As idas e vindas na história dos direitos
reprodutivos
Segundo Roth, a história dos direitos reprodutivos
está repleta de idas e vindas. Atualmente, apesar dos avanços citados por
Teixeira, há mulheres morrendo por falta de assistência adequada ao parto e
questões relacionadas ao direito ao aborto terapêutico. No Brasil, a prática é
permitida em casos de estupro, anencefalia e risco de vida para a mulher.

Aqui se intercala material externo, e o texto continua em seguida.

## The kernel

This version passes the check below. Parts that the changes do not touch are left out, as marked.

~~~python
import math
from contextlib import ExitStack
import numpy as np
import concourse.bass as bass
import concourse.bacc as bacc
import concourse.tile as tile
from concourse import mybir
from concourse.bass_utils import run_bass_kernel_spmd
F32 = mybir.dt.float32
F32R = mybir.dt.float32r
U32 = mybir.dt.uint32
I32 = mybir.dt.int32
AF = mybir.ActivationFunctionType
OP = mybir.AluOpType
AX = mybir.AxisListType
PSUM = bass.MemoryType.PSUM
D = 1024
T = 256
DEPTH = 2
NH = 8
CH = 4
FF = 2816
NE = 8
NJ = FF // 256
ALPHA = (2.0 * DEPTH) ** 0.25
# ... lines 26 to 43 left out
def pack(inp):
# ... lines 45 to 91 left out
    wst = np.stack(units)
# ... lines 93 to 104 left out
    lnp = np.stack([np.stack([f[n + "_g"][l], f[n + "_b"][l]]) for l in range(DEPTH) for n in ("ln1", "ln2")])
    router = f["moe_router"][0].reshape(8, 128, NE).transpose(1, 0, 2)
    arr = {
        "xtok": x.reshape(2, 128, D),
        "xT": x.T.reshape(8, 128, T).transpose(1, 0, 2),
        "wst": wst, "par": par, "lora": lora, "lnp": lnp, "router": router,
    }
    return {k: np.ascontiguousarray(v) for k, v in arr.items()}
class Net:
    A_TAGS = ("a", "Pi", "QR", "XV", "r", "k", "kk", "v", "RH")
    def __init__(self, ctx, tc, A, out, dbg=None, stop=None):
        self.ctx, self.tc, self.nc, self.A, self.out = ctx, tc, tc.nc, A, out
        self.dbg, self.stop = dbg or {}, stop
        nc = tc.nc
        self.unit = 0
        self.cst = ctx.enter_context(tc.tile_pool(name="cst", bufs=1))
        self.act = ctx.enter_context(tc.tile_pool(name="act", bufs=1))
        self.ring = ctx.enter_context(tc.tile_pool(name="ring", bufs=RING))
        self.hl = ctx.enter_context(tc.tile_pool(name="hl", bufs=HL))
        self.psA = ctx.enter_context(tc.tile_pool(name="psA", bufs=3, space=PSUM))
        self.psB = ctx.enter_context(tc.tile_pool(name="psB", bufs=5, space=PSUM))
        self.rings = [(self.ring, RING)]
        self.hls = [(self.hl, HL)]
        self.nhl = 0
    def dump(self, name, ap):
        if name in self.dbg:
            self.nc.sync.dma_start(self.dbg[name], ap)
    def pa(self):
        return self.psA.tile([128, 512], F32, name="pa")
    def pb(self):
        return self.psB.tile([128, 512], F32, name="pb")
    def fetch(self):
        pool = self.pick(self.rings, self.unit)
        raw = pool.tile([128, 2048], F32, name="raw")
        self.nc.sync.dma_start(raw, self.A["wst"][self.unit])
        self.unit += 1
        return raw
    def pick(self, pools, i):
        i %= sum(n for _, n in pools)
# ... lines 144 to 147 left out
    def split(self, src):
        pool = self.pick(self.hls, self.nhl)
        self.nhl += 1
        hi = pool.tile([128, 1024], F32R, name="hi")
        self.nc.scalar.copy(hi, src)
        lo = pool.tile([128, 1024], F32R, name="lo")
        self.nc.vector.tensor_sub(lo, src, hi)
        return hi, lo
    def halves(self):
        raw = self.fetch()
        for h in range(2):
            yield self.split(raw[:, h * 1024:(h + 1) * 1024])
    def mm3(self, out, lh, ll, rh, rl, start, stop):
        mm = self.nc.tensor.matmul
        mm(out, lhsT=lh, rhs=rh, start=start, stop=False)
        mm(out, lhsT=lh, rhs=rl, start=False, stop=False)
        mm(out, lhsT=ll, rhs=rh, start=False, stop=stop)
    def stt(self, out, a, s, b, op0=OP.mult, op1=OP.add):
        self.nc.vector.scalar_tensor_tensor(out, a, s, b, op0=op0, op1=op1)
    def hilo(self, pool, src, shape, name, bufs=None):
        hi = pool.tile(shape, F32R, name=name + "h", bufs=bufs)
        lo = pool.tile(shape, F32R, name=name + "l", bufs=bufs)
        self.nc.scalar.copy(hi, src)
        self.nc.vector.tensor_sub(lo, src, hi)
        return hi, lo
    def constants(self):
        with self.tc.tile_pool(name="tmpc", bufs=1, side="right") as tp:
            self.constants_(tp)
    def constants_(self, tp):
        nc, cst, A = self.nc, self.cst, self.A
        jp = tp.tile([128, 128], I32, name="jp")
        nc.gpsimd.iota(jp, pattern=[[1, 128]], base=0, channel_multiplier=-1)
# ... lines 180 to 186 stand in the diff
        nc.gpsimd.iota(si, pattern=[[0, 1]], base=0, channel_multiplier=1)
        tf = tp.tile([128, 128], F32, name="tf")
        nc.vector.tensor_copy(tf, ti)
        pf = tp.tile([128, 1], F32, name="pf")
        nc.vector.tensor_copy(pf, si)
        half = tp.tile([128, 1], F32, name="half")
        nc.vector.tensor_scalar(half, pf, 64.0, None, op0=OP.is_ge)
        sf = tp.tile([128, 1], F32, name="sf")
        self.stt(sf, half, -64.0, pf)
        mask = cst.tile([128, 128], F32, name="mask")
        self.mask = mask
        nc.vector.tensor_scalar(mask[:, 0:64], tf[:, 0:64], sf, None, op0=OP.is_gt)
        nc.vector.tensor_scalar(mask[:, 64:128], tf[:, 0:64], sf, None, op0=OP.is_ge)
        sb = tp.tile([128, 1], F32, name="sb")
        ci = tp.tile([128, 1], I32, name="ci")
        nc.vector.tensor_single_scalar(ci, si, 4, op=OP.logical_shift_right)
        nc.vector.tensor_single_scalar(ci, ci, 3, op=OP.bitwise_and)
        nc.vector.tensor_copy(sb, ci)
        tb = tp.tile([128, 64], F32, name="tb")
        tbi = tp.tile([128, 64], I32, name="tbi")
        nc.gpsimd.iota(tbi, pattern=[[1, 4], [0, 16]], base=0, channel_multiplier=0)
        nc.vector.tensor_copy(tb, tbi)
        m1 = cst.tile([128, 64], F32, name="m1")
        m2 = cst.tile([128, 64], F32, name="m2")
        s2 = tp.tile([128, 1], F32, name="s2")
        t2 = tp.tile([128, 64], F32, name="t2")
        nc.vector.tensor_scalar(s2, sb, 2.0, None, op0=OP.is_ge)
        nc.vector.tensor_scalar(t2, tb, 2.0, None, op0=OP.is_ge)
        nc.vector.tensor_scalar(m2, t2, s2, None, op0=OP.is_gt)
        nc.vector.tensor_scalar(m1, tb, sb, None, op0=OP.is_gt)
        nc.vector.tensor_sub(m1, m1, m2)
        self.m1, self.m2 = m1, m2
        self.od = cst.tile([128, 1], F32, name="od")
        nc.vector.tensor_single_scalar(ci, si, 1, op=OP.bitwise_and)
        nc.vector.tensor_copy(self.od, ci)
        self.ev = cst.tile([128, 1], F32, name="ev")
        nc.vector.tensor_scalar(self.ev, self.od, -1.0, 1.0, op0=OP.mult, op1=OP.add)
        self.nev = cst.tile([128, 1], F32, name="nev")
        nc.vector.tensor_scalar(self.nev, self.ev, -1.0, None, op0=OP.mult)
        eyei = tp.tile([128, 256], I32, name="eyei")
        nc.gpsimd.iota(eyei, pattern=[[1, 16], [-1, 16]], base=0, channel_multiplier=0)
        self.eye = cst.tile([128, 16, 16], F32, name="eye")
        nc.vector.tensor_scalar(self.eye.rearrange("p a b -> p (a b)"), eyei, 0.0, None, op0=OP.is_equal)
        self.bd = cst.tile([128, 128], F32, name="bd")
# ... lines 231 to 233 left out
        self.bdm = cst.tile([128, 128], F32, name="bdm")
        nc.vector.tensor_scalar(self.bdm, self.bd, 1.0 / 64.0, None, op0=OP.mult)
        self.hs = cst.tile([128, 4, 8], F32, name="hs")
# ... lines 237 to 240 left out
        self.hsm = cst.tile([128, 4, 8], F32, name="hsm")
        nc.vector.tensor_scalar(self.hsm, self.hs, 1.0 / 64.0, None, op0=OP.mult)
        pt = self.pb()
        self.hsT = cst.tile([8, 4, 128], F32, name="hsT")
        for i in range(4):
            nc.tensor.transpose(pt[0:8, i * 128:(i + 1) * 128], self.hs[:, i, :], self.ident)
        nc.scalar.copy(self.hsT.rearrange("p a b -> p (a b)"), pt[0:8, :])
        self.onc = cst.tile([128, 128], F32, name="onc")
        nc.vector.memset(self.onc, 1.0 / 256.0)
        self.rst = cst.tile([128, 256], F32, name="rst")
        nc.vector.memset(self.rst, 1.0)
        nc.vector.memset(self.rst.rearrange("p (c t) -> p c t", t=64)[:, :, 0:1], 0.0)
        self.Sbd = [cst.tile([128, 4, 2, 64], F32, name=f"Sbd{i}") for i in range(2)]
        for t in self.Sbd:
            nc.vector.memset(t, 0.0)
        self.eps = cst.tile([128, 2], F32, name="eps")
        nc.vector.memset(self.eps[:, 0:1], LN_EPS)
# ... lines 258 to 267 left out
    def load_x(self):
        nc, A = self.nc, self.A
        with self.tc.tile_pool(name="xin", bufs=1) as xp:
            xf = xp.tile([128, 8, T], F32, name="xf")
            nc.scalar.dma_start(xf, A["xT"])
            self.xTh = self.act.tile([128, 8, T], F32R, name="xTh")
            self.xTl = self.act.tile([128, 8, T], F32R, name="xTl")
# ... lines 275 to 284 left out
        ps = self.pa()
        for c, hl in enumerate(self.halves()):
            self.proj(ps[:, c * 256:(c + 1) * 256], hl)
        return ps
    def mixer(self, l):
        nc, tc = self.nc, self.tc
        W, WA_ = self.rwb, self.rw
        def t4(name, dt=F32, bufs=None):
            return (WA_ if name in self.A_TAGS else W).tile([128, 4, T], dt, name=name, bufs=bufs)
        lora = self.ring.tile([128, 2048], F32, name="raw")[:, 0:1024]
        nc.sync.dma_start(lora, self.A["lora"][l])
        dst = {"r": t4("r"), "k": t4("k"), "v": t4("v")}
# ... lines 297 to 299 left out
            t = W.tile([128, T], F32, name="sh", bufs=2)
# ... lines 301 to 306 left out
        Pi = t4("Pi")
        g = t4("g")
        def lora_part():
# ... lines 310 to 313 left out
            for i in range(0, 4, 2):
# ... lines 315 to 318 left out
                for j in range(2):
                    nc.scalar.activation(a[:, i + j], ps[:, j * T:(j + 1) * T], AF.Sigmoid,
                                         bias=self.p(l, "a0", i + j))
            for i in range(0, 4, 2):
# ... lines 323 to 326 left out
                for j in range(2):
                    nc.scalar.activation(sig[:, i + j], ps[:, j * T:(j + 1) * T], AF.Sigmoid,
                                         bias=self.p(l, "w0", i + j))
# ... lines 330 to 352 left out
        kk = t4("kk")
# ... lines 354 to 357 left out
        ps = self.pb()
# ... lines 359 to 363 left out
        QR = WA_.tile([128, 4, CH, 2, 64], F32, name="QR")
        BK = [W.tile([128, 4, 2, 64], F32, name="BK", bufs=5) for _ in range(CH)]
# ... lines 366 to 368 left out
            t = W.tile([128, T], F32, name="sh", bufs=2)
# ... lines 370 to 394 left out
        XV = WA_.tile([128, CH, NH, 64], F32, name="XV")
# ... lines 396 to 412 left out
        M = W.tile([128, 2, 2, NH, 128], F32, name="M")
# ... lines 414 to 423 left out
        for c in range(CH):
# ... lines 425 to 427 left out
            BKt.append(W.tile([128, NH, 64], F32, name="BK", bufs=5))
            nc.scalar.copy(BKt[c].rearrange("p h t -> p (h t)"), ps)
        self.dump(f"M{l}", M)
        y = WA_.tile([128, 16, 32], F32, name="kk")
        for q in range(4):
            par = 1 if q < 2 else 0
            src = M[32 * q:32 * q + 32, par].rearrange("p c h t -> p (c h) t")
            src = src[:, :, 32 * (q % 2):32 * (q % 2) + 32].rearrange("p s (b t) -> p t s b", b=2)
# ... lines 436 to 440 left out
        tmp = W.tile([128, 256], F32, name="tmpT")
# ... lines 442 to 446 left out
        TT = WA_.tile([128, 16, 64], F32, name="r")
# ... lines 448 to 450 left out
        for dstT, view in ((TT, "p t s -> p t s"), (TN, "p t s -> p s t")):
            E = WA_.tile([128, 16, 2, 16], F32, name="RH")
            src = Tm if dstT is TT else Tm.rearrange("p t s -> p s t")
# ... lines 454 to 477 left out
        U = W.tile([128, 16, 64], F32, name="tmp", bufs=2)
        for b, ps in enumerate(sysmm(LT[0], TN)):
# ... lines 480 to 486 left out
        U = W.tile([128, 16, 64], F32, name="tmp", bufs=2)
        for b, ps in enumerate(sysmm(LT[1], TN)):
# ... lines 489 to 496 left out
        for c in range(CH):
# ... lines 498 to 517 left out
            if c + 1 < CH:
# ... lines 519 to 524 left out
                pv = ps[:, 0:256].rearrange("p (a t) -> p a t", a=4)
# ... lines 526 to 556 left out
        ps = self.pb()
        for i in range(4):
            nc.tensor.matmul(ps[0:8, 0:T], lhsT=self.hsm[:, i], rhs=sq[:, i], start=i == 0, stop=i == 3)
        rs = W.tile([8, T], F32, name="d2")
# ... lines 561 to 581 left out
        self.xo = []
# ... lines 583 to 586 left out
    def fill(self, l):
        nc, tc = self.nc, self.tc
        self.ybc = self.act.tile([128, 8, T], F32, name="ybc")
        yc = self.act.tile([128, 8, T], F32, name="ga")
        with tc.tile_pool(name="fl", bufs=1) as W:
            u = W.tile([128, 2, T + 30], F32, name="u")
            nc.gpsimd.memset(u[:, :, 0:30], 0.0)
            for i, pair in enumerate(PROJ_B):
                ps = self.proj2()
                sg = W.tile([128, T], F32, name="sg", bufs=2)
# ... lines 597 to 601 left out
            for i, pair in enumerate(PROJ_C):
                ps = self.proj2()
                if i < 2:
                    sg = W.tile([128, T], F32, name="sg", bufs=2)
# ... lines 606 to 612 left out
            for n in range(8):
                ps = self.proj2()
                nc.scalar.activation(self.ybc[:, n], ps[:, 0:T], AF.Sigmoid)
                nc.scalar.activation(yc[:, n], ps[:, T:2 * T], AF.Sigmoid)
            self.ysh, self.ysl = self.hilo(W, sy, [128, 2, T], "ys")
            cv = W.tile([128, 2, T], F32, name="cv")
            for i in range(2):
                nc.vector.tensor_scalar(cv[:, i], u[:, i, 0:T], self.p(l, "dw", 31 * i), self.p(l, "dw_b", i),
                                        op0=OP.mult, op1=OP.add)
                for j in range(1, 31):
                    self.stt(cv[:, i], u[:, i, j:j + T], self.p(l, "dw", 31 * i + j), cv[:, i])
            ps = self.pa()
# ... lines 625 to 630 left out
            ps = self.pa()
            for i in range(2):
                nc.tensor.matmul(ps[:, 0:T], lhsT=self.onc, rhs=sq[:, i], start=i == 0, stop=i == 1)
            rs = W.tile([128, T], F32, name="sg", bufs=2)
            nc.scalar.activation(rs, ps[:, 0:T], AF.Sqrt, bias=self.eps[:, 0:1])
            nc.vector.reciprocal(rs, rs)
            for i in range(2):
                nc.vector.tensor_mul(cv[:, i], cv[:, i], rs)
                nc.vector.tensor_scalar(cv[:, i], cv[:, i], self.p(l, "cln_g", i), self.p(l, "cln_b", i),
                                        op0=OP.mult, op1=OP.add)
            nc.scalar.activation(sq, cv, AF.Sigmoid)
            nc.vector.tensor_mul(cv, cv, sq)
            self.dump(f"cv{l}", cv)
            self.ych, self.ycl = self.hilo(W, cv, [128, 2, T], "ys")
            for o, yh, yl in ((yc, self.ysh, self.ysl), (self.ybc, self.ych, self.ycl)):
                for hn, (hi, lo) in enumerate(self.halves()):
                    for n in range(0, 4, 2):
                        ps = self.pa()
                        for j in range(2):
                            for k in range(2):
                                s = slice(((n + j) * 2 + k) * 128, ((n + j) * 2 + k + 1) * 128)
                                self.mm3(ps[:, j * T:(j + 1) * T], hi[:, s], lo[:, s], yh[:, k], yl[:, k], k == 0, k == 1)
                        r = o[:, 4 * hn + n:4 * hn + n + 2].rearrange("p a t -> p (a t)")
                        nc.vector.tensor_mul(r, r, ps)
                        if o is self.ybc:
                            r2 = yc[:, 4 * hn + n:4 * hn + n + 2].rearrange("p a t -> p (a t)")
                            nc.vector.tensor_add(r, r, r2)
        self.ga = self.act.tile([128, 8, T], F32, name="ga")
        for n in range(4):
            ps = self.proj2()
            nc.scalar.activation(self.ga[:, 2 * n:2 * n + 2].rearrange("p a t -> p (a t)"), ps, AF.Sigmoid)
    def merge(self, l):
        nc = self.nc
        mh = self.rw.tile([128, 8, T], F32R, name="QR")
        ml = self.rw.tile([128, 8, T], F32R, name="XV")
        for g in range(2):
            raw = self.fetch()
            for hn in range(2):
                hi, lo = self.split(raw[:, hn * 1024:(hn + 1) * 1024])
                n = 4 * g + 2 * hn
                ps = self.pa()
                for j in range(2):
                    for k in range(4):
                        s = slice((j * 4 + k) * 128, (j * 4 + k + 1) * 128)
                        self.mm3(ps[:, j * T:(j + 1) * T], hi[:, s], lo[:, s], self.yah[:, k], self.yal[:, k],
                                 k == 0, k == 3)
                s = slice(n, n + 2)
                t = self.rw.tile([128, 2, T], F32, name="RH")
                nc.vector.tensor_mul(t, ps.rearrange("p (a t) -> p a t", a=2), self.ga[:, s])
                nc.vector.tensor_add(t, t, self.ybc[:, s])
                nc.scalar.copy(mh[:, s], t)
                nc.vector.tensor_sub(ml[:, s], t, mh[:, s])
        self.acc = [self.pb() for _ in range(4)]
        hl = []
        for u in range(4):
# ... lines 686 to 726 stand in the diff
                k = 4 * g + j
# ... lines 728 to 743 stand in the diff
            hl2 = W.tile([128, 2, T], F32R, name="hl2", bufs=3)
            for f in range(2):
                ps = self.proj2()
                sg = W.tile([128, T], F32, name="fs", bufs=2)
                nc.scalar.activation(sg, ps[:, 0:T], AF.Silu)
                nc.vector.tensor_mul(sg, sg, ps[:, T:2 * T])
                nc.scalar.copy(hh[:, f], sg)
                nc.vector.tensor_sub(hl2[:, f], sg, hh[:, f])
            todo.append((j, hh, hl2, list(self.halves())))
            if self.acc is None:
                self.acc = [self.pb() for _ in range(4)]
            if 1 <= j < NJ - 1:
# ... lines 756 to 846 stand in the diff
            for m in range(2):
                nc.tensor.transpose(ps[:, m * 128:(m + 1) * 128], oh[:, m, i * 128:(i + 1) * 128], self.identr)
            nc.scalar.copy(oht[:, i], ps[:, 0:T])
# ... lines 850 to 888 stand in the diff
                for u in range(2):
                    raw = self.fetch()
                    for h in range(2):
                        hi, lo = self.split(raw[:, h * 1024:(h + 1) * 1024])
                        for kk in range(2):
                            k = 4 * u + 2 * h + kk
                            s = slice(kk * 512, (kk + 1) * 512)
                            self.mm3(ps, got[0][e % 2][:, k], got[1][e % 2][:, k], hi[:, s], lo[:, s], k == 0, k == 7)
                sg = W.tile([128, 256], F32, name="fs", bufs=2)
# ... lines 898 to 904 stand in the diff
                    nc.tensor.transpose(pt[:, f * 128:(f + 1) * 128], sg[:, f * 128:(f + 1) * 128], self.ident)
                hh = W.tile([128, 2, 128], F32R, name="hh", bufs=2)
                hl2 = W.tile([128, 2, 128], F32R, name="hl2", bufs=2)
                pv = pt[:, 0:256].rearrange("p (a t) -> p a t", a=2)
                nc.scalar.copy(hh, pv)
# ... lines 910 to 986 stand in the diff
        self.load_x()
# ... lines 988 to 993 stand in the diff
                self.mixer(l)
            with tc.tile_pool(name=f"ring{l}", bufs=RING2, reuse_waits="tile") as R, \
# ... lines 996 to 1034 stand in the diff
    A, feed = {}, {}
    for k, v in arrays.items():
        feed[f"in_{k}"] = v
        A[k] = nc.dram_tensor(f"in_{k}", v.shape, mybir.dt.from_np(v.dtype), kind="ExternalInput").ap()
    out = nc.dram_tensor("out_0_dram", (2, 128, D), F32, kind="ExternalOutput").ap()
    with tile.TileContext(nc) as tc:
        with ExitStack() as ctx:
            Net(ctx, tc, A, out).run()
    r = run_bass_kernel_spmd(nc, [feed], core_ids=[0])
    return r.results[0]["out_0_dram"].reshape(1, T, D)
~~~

“Como argumentei em meu livro A
Miscarriage of Justice: women’s reproductive lives and the law in early
twentieth-century Brazil, conforme outros estudiosos como Matthieu de
Castelbajac e Isabel Hentz demonstraram, essa história não é um progresso
linear de um passo 'repressivo' em direção a um futuro 'emancipado'", diz.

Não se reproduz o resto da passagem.